If you need to load register c indirectly with a value, rather than:

	ld	a, (address)
	ld	c, a

you can sometimes use:

	ld	bc, (address)

This only works if you don't care about register b and you don't need register a to be set to register c. Similarly, it is possible to load register b instead of register c, for example:

	ld	a, (address)
	ld	b, a

can sometimes be replaced with:

	ld	bc, (address - 1)

If you have:

	xor	$FF

replace it with:

cpl

This saves space and clocks.

If you have:

	ld	de, constant
	or	a
	sbc	hl, de

replace it with:

	ld	de, -constant
	add	hl, de

This saves an extra instruction in most cases.

Self-Modifying Code

Let's say you need a variable in RAM. You can use self-modifing code to speed up your program and make it smaller!

variable:
	ld	a, $00		; The variable is stored in an instruction!
...
	xor	a
	ld	(variable + 1), a	; Load the variable with zero

Note that you should put the instruction with the variable stored in it in the most time intensive part of your program (if such a place exists).

Tips

Avoid loading data from memory; try to use registers whenever possible.
Avoid using the ix and iy registers.
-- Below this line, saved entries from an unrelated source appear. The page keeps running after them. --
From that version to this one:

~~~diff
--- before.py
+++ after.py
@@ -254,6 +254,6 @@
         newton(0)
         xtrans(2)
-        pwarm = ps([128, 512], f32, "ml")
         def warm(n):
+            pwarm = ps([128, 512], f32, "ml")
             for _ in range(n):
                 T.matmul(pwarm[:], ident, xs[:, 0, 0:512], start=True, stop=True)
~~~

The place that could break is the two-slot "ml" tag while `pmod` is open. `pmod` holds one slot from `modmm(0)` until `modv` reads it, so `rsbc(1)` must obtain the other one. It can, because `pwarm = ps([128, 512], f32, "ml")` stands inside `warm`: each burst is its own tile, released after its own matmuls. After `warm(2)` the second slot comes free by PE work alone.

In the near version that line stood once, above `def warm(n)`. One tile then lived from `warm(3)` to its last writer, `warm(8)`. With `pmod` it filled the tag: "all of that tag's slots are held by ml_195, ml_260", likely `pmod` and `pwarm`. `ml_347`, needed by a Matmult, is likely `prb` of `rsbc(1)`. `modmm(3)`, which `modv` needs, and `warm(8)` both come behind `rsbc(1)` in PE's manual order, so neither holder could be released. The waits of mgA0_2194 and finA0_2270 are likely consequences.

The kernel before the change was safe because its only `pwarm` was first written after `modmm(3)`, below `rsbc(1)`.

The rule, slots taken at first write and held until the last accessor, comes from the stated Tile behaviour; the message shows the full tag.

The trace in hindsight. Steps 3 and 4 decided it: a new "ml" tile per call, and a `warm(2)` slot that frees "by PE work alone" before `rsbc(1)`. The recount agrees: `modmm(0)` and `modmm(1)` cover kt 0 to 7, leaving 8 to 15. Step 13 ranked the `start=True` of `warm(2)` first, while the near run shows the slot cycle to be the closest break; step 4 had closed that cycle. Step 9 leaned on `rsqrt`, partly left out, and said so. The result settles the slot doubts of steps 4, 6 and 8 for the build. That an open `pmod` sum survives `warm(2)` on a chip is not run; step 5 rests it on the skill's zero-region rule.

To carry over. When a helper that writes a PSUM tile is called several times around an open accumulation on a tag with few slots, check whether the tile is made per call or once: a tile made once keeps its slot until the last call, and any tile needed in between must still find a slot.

The instructions associated with these registers are larger and slower than those for bc, de, and hl.
Avoid using push and pop in routines that need speed. Try using different combinations of registers until you can get by without them. If the interrupts are disabled (or can be disabled), using the shadow registers can come in handy. Keep in mind that using push and pop is still faster than using indirect addressing.
Use hl for indirect addressing where possible.
Use bc (or just b) as a counter.
Use de as a data register or extra index register.
Use ROM calls and library routines as much as possible. These save space and save you some work. Also, they are usually optimized for speed.
Use jr as much as possible when trying to save space. Use jp as much as possible when trying to save clocks.
When you use conditional jumps, try to make the condition that is normally false take the jump.
If you don't need interrupts in a certain section of code and you need to save many values, use the shadow registers. Don't forget to use di first (and ei afterward if you need interrupts again)!

Boolean Logic

Clever usage of boolean logic can make your code much smaller and faster.
Let's say you have a loop and you want to call a routine on every other iteration. You could do:

label:
	ld	a, $00
	cpl
	ld	(label + 1), a
	call	z, routine

If you have a variable that you want to switch between either 1 and 2 or 3 and 4 depending on its previous value, you could do:

	ld	hl, address
	ld	a, (hl)
	dec	a
	xor	1
	inc	a
	ld	(hl), a

If you need to find a mod 16:

	and	15

This works because this is masking off the lower 4 binary digits of register a. Since %1111 is binary for 15, you get the moulus of 16. You can get the same effect if you use decimal. For example, if you want to find x mod 10, you simply take the value that is in the one's place. Since binary is a lower base than decimal, it becomes more useful for this purpose. Just as this trick will only work for 10, 100, 1000, ... in decimal, it will only work for 2, 4, 8, ... in binary.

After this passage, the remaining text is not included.